Interestingly, Macmillan did try experimenting with fundraising using wireless, or WAP, technology, which allows mobiles to connect to the internet. The charity ran display advertising in newspapers with a variety of different response mechanisms, including a text short code. The idea was to encourage people to donate by SMS and to complete Gift Aid declarations using the mobile internet.

"The campaign didn't generate enough new supporters or sufficient donation levels to warrant us running it again on a larger scale," says Avery. But the charity did learn a lot about using WAP technology for donation administration purposes, and it was the first charity to use WAP for Gift Aid declarations.

Avery says: "It may be an increasingly effective way for us to communicate with existing supporters and administer their gifts. The immediacy of response the mechanism offers still has masses of untapped potential for campaign fund-raisers, catalogue requesters, event registrants and so on."


Using text messaging to disseminate information to disabled people, particularly younger ones, is the goal of a recent initiative at disability charity Scope.

Last November, it launched a free service that encourages disabled people who want information or advice to contact Scope by text.

Steve Cairns, head of the Scope Response service, says: "We're constantly seeking to improve access to our information and advice for disabled people and their families. People could already contact us by phone, internet or email, but we felt that including text would widen it even further and perhaps encourage more younger people."
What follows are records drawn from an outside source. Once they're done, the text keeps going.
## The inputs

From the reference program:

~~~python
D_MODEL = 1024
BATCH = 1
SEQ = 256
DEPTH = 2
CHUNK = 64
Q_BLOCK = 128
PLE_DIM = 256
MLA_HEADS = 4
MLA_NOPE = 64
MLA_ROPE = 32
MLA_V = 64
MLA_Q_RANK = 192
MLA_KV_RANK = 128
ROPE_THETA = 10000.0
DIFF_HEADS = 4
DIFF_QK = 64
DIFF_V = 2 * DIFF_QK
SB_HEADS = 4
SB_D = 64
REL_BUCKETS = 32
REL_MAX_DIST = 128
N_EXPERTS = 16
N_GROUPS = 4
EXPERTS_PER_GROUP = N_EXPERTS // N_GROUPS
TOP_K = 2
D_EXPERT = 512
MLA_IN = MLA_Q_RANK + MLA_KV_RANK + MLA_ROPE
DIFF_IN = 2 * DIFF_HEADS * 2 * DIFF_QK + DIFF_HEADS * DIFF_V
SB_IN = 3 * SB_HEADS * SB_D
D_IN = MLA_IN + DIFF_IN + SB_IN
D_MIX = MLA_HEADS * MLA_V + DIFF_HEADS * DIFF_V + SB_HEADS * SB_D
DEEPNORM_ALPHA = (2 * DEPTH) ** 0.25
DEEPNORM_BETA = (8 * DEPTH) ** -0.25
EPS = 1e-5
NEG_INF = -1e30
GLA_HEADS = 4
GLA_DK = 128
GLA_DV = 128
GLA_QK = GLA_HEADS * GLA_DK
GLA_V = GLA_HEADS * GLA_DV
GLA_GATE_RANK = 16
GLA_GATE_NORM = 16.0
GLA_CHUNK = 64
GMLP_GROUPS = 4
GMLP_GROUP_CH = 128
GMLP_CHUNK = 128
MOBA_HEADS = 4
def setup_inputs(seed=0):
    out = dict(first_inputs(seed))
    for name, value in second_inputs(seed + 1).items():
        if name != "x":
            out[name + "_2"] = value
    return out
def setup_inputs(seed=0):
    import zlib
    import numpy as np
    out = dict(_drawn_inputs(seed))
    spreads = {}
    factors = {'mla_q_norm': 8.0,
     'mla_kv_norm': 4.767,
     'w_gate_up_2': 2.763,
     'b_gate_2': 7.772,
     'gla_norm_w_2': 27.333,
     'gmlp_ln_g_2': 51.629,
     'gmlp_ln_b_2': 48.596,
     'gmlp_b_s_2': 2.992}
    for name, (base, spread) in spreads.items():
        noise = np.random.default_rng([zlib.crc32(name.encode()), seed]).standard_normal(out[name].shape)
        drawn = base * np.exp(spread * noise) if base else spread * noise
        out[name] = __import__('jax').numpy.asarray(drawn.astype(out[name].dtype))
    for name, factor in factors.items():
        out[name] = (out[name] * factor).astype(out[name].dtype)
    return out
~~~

He adds that many younger people are more comfortable communicating by text than in other ways. "We're always trying to extend our reach, and using text is speaking to young people in their language. I like it; it feels like we're on an equal footing."

That said, the main limitation of text messaging, according to Cairns, is that longer and more complex responses cannot be easily communicated.

"If it's a complex enquiry, we will suggest that we continue by phone or email after the initial text communication," he says.